**Problem statement**
Read through the entries below and copy each line where "closes" turns up.

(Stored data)
>>>
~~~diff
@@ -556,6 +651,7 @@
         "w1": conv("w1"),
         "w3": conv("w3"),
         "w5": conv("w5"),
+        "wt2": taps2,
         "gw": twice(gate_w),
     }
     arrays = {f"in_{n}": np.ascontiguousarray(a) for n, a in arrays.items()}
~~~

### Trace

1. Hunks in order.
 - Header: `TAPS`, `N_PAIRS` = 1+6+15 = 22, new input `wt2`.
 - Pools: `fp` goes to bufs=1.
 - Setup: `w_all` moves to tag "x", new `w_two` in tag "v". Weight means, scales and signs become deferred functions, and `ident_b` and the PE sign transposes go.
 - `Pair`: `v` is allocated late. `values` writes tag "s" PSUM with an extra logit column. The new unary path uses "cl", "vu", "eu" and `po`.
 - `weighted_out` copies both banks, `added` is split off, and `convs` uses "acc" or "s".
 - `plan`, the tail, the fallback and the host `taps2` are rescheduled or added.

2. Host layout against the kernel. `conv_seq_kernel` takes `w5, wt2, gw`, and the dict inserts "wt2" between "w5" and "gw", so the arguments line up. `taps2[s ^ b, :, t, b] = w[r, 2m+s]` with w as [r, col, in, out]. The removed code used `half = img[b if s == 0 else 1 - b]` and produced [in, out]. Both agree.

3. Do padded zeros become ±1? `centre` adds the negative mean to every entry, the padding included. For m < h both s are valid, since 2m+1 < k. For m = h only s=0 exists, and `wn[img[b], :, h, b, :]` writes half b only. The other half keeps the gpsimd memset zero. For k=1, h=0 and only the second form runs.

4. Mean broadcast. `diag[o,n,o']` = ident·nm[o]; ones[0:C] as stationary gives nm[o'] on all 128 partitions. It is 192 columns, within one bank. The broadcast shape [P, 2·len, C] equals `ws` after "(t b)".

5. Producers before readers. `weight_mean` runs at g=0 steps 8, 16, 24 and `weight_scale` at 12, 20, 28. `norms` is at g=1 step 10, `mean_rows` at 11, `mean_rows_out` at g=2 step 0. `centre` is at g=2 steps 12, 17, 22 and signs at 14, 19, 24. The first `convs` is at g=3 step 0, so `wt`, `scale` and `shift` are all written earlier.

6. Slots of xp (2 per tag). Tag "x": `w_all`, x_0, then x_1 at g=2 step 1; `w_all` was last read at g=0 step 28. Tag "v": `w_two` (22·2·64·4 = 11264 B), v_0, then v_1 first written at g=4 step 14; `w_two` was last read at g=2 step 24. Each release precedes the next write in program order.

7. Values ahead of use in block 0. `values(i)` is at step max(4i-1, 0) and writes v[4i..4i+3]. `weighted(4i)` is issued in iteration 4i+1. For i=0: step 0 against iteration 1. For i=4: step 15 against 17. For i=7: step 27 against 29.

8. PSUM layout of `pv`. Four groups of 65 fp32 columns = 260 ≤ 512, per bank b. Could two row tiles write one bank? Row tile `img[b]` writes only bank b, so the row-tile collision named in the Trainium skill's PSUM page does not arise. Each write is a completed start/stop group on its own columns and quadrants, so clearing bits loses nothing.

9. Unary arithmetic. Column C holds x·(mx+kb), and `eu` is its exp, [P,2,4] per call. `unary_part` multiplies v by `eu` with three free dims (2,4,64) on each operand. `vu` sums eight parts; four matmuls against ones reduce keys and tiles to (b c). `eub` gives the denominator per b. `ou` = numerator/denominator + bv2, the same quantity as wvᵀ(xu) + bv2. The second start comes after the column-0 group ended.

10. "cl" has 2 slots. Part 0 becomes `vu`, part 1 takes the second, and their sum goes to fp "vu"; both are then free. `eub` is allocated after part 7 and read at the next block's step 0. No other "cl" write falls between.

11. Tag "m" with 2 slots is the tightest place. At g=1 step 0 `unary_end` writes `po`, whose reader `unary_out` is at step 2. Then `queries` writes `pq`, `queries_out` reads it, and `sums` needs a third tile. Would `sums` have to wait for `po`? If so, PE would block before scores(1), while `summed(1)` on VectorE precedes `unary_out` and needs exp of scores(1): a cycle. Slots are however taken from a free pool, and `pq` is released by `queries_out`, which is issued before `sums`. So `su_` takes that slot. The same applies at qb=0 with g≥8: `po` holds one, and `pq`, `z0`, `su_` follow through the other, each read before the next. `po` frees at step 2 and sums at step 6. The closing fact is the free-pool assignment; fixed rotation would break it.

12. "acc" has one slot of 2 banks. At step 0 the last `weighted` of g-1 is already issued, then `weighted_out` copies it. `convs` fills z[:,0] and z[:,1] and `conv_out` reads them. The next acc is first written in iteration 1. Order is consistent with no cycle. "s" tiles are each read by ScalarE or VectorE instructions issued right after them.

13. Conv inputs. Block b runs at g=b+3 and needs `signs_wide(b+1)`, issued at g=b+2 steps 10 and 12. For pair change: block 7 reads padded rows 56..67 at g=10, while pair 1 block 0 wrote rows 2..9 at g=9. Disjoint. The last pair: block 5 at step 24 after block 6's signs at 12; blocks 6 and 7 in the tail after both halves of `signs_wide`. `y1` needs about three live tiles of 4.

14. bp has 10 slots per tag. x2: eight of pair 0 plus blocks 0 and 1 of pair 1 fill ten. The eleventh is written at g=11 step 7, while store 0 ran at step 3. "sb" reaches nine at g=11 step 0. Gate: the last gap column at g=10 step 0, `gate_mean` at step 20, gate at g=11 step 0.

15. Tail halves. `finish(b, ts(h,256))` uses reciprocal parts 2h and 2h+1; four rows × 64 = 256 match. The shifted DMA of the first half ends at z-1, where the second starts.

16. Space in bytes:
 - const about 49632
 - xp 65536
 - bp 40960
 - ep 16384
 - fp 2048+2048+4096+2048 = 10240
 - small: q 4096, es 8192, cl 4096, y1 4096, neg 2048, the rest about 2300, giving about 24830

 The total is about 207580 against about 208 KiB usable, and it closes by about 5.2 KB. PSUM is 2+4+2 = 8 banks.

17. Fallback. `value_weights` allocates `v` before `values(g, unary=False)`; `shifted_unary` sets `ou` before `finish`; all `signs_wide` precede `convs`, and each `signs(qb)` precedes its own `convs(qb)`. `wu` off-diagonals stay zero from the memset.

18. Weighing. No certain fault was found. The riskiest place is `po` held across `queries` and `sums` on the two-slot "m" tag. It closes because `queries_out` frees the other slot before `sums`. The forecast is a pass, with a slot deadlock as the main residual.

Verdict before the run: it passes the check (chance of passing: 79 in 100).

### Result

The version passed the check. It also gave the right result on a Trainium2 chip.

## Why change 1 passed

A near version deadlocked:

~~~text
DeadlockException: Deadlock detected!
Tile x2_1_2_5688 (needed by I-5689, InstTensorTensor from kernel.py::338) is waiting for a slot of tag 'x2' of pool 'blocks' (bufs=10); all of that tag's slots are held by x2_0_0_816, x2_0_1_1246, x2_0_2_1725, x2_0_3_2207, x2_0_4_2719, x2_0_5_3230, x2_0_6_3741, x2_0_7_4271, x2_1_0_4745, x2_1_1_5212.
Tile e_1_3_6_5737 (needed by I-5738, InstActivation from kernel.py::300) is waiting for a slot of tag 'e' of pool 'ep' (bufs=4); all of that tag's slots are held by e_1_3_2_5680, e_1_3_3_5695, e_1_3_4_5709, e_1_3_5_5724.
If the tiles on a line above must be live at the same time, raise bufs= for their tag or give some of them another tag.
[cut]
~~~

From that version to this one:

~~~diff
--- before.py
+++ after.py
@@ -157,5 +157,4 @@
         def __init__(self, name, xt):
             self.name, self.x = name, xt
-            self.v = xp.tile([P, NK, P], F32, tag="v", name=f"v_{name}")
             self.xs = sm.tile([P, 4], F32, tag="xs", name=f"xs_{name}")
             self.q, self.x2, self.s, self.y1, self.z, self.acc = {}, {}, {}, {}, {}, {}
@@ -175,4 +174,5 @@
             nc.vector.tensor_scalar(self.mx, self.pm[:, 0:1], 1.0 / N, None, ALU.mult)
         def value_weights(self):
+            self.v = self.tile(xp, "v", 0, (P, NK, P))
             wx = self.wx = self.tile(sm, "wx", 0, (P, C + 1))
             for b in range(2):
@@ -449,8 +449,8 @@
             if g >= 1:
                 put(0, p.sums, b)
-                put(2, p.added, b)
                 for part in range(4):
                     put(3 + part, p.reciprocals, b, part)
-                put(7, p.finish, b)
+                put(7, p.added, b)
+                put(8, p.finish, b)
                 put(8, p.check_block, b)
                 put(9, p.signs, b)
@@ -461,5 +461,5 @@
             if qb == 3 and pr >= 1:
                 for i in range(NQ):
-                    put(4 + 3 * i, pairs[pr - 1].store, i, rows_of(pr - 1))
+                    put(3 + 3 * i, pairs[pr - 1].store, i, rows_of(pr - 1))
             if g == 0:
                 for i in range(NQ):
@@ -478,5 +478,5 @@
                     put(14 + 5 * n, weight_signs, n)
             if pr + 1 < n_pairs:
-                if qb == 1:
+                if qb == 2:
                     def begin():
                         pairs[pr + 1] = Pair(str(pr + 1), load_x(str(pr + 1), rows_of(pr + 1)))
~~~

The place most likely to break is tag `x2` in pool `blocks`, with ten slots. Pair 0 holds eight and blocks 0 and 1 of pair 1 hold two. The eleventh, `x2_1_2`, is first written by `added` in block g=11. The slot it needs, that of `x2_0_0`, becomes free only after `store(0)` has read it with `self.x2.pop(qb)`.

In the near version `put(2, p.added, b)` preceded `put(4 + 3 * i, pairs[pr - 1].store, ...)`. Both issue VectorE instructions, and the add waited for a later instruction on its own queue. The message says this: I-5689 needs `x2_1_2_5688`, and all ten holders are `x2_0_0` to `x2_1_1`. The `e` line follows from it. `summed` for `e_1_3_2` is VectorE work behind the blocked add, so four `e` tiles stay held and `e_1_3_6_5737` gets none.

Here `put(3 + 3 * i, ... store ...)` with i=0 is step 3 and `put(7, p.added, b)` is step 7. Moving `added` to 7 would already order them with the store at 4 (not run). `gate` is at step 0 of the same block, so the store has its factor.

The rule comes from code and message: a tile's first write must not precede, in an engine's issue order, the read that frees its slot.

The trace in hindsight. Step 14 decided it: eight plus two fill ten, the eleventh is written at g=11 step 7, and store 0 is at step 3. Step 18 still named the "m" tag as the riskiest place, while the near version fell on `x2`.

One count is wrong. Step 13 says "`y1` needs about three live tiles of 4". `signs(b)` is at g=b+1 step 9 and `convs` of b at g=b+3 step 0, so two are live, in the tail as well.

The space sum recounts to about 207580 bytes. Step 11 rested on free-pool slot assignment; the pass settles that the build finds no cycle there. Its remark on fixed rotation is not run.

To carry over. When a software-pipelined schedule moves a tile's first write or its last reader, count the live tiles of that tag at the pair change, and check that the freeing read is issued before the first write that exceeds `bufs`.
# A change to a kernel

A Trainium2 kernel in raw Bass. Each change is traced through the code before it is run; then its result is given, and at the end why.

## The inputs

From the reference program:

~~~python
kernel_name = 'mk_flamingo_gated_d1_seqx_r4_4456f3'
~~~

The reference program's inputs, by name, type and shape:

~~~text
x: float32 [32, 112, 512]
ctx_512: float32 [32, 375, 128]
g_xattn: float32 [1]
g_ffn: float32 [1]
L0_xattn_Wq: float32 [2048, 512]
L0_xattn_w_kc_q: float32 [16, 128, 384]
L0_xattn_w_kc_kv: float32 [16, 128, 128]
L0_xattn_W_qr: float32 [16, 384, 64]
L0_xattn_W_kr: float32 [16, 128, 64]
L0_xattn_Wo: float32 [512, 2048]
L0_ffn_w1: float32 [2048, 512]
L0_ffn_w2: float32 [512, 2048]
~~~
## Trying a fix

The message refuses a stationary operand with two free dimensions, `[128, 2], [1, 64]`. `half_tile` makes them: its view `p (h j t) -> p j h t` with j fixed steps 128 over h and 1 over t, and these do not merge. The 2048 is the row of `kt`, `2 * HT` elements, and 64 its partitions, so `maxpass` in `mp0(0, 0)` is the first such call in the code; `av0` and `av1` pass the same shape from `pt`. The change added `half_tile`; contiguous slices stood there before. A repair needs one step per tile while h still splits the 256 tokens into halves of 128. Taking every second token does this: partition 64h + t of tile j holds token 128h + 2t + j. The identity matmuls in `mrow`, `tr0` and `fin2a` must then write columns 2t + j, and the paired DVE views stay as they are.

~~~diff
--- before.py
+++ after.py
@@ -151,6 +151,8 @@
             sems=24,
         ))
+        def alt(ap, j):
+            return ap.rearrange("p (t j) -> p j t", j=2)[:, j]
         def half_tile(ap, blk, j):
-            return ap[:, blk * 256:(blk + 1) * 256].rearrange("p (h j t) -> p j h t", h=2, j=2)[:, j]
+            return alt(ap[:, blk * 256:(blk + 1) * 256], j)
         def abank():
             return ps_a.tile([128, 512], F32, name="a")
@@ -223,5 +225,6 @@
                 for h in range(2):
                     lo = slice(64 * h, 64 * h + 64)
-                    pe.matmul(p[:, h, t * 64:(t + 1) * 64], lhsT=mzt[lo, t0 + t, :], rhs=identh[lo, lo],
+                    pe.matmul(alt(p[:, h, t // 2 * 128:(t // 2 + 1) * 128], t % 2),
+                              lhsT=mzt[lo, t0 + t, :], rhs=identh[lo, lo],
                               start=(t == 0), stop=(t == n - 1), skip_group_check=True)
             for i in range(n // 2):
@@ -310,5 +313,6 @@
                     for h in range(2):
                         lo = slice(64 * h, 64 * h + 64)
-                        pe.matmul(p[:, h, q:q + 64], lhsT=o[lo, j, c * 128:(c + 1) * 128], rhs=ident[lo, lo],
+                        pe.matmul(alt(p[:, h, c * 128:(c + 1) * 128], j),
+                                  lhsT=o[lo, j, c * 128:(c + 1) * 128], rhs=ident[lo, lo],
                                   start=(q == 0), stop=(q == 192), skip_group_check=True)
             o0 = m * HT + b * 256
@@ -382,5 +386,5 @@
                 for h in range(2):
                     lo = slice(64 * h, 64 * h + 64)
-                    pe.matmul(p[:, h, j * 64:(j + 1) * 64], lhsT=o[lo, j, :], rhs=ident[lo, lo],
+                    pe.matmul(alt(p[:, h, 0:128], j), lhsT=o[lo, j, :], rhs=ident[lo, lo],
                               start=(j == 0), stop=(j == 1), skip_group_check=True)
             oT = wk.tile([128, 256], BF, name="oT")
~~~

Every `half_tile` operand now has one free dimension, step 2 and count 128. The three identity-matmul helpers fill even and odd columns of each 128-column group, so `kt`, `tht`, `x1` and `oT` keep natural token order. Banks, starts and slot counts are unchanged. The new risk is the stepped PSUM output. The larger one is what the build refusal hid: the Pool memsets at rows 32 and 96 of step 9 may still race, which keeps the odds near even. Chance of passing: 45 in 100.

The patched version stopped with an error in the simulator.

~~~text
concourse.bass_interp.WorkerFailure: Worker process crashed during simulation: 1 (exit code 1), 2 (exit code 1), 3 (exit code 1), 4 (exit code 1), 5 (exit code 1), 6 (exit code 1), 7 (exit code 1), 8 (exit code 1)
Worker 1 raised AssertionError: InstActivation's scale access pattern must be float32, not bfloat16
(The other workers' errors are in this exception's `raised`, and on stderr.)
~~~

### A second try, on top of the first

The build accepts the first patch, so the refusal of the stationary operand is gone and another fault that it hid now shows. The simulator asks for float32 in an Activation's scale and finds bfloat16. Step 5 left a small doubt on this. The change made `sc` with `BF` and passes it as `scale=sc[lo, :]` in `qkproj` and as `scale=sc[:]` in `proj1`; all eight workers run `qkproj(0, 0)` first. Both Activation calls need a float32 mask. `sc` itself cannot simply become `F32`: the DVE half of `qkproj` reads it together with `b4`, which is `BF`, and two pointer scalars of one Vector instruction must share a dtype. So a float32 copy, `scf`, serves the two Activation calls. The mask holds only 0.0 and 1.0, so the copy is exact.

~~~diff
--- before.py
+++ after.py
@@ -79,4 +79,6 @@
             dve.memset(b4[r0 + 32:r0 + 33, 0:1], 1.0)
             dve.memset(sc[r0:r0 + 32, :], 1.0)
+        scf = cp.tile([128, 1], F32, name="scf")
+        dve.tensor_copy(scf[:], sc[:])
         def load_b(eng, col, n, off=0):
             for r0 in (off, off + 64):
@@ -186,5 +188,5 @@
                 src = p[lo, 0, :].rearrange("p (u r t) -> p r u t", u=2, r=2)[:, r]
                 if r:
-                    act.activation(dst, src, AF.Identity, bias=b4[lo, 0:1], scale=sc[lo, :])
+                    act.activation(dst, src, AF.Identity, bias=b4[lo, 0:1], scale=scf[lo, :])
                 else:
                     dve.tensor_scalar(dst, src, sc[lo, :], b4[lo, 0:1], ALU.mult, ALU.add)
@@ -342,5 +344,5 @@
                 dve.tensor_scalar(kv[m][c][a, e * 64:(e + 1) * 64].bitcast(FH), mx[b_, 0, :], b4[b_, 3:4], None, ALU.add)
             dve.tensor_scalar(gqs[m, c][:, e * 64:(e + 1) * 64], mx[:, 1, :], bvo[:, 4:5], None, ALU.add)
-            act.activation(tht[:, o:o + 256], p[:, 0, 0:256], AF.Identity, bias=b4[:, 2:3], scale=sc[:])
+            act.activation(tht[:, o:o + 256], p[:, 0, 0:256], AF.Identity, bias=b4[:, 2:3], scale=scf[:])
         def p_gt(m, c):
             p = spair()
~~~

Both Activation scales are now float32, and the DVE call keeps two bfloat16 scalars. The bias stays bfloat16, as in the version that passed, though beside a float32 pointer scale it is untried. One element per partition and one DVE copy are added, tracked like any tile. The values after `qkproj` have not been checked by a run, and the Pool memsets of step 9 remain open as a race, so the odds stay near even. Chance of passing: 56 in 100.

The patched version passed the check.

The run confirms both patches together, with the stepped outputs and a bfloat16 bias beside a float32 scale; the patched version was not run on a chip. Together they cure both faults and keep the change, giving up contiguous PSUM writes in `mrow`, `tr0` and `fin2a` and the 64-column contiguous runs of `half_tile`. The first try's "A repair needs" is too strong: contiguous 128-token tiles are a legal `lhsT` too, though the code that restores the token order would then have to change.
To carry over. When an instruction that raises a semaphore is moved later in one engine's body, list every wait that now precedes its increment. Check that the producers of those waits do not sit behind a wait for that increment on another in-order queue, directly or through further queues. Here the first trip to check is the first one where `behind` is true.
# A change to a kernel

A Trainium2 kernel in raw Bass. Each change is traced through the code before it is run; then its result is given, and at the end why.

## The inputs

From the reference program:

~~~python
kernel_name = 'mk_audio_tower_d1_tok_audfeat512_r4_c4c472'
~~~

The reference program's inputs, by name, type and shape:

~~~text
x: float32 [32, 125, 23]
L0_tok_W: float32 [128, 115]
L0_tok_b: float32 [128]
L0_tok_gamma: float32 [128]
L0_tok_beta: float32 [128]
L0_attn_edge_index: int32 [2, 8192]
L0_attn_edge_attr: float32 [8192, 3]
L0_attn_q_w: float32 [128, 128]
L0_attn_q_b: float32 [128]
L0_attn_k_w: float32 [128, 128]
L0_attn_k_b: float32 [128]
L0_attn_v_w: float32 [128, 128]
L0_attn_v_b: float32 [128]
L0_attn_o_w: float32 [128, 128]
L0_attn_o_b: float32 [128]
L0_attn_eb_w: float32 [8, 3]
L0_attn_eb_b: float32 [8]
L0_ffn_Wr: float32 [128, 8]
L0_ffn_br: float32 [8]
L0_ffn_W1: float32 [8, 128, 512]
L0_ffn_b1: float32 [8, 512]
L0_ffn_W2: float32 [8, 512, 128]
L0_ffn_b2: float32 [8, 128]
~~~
<<<
**Expected output**
 The total is about 207580 against about 208 KiB usable, and it closes by about 5.2 KB. PSUM is 2+4+2 = 8 banks.
18. Weighing. No certain fault was found. The riskiest place is `po` held across `queries` and `sums` on the two-slot "m" tag. It closes because `queries_out` frees the other slot before `sums`. The forecast is a pass, with a slot deadlock as the main residual.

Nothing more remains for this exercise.